Monday, November 22, 2010

GE Capital

You know. They advertise on the Sunday morning talk shows

GE's tax return is the largest the IRS deals with each year--some 24,000 pages if printed out. Its annual report filed with the Securities and Exchange Commission weighs in at more than 700 pages.

Inside you'll find that GE in effect consists of two divisions: General Electric Capital and everything else. The everything else--maker of engines, power plants, TV shows and the like--would have paid a 22% tax rate if it was a standalone company.

It's GE Capital that keeps the overall tax bill so low. Over the last two years, GE Capital has displayed an uncanny ability to lose lots of money in the U.S. (posting a $6.5 billion loss in 2009), and make lots of money overseas (a $4.3 billion gain). Not only do the U.S. losses balance out the overseas gains, but GE can defer taxes on that overseas income indefinitely....

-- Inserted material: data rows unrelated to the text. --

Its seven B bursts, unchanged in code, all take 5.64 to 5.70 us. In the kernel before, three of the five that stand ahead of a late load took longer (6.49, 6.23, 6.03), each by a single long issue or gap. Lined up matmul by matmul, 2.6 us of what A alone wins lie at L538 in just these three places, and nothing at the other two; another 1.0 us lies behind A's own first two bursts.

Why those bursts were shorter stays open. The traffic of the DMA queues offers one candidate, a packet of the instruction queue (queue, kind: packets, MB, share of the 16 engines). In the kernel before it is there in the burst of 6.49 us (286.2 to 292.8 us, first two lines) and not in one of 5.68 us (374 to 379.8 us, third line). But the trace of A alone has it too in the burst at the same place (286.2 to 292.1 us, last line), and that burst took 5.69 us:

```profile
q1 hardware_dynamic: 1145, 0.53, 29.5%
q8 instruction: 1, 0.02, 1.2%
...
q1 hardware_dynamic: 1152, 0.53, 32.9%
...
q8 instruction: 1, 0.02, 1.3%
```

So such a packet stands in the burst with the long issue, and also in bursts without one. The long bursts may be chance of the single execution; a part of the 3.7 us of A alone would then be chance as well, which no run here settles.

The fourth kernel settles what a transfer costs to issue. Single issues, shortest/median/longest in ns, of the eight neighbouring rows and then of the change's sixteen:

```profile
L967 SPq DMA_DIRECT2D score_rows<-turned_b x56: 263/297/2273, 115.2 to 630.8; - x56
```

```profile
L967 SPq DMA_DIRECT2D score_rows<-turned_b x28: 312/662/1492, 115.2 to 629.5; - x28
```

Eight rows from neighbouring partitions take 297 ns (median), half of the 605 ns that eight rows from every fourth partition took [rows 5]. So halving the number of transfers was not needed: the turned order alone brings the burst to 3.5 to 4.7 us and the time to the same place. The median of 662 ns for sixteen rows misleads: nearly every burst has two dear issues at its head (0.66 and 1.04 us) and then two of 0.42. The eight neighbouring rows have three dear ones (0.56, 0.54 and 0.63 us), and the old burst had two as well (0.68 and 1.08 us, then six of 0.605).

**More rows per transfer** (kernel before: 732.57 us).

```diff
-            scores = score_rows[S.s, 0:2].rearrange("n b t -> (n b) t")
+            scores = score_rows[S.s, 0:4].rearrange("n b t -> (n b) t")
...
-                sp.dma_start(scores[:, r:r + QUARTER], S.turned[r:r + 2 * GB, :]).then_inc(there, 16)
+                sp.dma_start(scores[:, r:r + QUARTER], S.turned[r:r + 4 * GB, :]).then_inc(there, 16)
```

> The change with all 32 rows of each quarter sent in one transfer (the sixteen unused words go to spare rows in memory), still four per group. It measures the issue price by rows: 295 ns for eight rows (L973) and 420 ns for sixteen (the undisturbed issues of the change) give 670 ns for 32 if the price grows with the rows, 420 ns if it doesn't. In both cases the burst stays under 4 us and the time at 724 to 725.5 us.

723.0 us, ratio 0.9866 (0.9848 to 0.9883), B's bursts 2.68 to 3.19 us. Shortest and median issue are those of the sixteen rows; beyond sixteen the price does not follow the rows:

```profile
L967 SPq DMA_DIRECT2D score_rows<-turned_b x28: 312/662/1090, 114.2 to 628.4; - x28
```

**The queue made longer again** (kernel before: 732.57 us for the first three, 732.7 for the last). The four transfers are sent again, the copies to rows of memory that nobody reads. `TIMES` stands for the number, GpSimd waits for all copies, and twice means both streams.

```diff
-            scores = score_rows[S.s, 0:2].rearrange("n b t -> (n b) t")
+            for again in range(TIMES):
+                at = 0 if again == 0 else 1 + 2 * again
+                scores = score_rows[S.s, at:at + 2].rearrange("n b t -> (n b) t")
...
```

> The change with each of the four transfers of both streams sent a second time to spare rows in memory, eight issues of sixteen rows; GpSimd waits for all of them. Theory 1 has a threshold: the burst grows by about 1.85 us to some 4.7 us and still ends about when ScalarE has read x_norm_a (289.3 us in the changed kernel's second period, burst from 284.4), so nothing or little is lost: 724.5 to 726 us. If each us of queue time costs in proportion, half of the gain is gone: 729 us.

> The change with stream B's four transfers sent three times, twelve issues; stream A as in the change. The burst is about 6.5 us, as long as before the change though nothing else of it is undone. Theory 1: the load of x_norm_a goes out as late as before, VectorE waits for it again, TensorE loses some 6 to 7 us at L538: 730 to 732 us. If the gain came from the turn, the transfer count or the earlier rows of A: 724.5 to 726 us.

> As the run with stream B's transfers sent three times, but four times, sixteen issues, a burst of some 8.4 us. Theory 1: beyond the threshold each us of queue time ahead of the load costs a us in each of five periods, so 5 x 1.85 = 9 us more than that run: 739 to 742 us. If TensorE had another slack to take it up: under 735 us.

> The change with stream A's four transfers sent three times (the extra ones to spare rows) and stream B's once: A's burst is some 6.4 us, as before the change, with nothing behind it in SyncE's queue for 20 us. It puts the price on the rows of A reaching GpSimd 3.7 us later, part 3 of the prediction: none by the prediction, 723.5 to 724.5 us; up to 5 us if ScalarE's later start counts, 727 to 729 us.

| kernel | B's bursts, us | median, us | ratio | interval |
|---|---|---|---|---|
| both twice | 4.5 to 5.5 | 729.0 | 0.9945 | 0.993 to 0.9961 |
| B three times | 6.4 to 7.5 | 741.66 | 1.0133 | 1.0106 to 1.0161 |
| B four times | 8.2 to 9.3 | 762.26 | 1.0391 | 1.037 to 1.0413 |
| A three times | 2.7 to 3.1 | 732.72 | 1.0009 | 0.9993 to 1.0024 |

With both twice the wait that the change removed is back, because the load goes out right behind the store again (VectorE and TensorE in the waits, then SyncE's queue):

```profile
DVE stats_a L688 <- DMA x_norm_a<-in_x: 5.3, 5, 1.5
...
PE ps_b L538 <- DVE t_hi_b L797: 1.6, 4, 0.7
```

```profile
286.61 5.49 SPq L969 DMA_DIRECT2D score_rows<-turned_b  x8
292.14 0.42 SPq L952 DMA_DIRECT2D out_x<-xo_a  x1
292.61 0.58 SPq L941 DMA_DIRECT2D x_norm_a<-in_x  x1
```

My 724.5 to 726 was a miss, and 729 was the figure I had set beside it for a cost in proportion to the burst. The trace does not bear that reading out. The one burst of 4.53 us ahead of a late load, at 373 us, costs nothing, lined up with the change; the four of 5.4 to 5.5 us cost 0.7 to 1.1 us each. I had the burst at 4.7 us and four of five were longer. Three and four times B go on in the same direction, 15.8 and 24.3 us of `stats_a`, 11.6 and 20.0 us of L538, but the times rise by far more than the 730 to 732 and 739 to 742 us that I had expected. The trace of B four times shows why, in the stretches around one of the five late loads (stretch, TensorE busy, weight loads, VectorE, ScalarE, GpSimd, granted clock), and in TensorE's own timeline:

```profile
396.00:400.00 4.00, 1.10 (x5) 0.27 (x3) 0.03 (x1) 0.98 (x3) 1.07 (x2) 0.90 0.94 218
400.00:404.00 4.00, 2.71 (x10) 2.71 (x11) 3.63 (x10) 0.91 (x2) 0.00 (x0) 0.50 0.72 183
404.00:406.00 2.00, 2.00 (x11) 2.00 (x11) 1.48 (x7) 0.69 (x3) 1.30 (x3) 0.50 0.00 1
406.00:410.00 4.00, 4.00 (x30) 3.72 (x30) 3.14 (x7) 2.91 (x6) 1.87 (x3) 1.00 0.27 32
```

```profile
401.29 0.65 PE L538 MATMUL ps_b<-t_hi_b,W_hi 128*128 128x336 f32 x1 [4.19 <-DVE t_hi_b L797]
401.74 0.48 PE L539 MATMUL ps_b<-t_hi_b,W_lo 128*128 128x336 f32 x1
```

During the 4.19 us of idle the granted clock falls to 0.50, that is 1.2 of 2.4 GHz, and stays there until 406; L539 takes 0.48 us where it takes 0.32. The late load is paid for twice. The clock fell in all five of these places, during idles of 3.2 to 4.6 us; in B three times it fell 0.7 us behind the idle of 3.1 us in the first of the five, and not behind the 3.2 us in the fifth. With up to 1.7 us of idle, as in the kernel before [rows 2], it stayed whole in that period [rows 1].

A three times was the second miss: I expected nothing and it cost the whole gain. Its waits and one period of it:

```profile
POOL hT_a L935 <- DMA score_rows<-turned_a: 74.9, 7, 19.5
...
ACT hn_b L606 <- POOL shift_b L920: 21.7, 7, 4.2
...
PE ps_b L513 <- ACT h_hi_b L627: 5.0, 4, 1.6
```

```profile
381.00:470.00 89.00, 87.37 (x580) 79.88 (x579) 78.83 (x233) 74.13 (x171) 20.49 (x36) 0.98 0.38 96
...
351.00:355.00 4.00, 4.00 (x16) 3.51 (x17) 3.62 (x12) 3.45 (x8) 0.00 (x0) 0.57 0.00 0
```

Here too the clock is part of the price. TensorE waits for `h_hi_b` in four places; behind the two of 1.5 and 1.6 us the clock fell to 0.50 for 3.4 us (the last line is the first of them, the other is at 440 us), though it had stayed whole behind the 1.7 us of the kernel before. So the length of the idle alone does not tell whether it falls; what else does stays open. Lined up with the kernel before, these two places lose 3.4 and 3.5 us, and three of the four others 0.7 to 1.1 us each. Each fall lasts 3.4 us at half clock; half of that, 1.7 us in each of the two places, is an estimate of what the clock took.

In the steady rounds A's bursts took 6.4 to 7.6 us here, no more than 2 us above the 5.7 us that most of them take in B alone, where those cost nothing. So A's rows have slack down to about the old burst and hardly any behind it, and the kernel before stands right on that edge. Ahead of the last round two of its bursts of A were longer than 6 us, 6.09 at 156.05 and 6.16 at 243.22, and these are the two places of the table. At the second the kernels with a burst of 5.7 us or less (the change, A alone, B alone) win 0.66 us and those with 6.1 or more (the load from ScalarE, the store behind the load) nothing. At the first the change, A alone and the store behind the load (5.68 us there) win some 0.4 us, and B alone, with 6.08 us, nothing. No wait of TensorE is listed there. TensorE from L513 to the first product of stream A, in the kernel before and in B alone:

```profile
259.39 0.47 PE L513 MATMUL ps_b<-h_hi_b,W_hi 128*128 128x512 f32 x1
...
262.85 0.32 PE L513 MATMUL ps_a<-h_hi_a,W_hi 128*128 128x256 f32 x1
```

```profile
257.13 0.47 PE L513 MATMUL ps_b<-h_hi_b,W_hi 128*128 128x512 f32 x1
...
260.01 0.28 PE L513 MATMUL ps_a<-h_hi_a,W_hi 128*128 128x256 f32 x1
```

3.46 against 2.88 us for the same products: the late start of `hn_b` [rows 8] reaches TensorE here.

...it's the tax benefit of overseas operations that is the biggest reason why multinationals end up with lower tax rates than the rest of us....

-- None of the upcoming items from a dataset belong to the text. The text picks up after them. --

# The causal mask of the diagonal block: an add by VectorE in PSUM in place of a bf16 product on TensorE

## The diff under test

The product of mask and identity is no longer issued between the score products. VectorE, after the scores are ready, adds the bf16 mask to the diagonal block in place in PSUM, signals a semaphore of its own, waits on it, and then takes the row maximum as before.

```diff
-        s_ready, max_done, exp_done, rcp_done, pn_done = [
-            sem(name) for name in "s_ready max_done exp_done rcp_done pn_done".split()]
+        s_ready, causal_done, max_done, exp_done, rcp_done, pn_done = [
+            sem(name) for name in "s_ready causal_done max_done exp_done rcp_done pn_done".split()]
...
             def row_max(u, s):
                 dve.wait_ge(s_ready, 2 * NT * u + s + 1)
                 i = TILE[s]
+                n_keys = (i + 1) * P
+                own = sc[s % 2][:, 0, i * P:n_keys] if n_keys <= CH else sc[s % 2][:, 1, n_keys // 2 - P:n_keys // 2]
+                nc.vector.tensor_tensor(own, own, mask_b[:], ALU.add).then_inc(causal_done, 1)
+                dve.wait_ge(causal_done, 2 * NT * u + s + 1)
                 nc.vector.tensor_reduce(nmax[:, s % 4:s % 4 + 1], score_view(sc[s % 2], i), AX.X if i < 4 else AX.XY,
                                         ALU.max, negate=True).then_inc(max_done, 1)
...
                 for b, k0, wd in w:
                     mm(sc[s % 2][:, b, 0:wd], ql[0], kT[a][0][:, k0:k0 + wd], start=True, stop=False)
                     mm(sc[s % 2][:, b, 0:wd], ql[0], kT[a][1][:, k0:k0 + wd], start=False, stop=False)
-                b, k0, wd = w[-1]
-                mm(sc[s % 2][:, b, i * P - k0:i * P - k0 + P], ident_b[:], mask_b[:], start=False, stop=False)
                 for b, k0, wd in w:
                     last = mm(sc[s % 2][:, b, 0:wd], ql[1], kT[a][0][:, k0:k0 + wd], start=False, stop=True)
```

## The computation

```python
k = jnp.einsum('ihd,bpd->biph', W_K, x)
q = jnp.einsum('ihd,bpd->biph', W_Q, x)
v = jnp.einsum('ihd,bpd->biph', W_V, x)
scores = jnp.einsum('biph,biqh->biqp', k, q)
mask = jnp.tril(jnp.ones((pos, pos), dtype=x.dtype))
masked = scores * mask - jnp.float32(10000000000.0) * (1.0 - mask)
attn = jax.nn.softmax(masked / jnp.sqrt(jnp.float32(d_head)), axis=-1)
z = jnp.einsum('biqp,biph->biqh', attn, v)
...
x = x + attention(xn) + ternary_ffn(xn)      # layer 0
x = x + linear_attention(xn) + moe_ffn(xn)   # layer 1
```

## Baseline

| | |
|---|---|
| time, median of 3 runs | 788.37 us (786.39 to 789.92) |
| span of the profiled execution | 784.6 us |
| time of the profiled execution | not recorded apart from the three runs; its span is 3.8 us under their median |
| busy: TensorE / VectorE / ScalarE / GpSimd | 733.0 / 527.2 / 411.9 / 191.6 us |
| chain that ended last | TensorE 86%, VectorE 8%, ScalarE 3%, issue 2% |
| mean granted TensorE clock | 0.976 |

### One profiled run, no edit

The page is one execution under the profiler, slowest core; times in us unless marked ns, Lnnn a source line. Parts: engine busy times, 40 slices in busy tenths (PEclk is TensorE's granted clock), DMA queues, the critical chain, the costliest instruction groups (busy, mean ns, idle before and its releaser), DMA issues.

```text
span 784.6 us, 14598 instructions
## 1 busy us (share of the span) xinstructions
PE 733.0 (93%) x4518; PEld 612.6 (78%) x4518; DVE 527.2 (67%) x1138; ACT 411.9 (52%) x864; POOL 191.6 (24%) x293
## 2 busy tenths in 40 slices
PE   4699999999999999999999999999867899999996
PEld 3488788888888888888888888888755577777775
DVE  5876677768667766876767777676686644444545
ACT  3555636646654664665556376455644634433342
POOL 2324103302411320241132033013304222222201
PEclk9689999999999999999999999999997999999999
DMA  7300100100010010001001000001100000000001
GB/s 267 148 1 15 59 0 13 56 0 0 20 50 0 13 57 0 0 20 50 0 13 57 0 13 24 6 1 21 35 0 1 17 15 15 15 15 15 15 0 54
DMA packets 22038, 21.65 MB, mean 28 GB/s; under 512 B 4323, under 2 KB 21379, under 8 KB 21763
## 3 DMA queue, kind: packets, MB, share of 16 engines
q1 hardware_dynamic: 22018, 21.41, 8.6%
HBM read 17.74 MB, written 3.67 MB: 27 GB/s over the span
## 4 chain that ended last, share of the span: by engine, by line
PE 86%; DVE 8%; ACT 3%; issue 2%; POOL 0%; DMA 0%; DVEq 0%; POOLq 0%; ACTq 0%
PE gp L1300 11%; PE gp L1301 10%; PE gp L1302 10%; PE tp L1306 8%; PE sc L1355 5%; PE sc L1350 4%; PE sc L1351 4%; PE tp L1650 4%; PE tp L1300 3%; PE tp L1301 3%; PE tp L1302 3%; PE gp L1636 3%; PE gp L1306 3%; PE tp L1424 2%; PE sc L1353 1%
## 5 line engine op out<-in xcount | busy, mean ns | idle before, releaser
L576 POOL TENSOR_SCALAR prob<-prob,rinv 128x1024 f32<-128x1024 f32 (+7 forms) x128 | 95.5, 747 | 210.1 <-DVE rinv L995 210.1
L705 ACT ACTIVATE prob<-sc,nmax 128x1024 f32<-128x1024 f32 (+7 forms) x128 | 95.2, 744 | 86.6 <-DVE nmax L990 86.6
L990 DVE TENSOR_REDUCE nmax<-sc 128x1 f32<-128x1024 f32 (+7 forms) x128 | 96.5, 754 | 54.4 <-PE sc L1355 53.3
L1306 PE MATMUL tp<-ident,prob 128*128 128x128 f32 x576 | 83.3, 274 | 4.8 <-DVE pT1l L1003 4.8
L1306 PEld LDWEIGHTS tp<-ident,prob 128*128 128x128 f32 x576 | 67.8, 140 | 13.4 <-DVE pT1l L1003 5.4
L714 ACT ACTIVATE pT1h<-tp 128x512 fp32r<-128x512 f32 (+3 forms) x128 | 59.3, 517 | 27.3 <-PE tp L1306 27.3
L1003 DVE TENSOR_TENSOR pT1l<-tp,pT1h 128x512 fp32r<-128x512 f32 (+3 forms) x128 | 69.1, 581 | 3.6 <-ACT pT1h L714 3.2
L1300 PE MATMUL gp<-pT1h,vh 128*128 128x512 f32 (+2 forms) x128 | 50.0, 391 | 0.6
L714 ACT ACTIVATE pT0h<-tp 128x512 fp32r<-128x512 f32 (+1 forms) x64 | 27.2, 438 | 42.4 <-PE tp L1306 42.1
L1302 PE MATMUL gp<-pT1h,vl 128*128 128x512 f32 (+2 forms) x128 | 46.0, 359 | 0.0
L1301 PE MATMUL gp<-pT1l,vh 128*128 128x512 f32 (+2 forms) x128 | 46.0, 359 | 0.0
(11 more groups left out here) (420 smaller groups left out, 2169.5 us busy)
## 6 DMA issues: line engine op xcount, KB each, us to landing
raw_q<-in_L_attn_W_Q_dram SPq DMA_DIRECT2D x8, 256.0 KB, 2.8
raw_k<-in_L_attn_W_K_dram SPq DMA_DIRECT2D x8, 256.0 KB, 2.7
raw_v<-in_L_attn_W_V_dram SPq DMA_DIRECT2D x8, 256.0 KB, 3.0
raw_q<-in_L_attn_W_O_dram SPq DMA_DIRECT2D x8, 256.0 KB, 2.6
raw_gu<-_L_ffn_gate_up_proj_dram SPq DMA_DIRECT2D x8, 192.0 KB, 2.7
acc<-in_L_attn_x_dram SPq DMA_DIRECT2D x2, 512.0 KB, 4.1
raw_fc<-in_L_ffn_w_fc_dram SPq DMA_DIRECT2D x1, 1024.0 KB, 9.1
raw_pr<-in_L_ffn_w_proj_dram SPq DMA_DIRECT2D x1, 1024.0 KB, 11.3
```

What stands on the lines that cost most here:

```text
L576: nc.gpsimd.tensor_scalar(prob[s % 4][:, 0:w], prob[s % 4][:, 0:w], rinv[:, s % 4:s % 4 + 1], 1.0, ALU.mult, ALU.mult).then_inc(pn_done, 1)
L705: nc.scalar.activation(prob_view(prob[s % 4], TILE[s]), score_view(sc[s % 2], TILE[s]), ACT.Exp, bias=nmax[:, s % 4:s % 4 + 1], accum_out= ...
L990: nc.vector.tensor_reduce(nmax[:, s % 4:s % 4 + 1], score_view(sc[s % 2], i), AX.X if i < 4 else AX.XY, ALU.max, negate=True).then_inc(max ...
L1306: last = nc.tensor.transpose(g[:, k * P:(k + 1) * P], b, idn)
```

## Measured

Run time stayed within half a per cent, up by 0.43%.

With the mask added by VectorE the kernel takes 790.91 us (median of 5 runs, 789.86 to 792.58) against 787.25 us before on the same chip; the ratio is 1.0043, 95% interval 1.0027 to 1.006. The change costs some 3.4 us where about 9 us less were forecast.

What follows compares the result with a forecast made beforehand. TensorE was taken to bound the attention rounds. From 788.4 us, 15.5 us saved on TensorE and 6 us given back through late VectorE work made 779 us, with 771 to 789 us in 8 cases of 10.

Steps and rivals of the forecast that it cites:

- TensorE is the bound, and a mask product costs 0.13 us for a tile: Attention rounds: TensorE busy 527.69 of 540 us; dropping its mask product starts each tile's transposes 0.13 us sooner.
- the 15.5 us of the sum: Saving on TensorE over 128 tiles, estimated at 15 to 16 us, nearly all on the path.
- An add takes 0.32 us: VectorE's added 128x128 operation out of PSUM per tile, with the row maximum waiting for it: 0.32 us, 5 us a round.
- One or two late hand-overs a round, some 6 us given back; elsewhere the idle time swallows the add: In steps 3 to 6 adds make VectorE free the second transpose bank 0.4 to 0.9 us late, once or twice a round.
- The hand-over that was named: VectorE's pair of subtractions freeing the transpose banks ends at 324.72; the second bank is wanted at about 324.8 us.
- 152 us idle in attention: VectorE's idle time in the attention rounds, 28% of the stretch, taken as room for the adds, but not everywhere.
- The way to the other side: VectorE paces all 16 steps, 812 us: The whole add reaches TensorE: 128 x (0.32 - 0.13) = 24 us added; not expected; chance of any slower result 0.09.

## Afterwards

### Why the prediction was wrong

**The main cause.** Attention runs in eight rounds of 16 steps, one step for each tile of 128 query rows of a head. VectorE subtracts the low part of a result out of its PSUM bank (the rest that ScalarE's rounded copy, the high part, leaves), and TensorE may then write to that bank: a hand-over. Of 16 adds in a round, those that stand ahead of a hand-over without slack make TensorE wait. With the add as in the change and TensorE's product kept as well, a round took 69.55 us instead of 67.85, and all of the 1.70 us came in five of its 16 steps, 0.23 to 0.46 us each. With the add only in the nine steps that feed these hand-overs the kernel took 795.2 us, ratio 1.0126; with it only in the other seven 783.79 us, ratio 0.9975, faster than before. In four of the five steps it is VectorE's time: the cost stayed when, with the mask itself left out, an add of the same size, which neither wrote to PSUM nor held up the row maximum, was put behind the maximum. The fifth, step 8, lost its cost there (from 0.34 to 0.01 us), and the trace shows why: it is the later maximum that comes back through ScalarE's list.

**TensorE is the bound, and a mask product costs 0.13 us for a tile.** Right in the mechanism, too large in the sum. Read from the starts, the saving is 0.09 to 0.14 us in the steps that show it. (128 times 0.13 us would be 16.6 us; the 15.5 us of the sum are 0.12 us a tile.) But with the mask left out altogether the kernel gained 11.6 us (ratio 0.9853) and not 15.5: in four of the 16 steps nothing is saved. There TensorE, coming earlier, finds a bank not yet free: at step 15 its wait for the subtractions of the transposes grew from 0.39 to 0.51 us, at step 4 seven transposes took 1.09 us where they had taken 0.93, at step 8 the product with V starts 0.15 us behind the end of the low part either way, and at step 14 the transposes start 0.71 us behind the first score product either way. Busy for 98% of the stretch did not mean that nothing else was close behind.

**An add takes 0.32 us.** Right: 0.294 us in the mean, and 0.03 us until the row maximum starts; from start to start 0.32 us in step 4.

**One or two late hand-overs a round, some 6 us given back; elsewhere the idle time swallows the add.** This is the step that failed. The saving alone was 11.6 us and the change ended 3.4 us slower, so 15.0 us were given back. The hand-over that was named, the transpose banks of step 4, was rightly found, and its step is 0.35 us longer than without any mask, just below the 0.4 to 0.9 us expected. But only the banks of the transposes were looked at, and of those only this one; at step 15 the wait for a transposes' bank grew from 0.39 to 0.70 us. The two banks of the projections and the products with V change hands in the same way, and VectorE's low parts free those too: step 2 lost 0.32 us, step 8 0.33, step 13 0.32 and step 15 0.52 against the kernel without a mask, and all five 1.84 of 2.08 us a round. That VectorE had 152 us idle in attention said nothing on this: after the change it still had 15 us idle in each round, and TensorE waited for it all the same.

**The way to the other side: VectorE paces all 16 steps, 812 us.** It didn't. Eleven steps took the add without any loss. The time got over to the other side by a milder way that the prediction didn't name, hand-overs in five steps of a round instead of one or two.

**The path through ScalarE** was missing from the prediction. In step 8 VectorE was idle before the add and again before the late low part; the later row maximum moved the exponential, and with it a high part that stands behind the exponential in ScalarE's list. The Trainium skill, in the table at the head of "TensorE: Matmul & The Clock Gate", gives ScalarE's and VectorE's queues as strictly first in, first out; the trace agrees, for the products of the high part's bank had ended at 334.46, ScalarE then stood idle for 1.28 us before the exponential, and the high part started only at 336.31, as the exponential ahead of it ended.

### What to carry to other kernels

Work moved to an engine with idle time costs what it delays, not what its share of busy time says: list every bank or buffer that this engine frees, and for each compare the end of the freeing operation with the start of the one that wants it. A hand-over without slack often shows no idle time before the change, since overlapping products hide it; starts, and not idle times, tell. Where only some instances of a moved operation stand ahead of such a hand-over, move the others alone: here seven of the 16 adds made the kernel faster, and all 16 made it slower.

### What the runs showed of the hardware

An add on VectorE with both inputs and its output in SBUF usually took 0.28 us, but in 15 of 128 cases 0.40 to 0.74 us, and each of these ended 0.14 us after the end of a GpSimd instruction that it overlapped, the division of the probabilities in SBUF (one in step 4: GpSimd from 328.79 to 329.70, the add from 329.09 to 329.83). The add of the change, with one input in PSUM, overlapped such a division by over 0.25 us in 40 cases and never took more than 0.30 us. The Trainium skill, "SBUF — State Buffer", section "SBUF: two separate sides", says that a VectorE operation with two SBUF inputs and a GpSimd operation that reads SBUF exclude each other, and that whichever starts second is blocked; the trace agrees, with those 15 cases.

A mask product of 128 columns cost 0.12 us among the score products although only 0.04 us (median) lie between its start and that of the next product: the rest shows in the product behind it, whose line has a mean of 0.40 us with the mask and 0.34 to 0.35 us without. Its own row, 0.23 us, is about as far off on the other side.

As a result, figures tax economist Martin Sullivan, companies are keeping some $28 billion a year out of the clutches of the U.S. Treasury by engaging in so-called transfer pricing arrangements, where, say, Microsoft's ( MSFT - news - people ) overseas subsidiaries license software to its U.S. parent company in return for handsome royalties (that get taxed at those lower overseas rates).

Congress is in charge of the tax code. What GE gets away with is Congress's doing.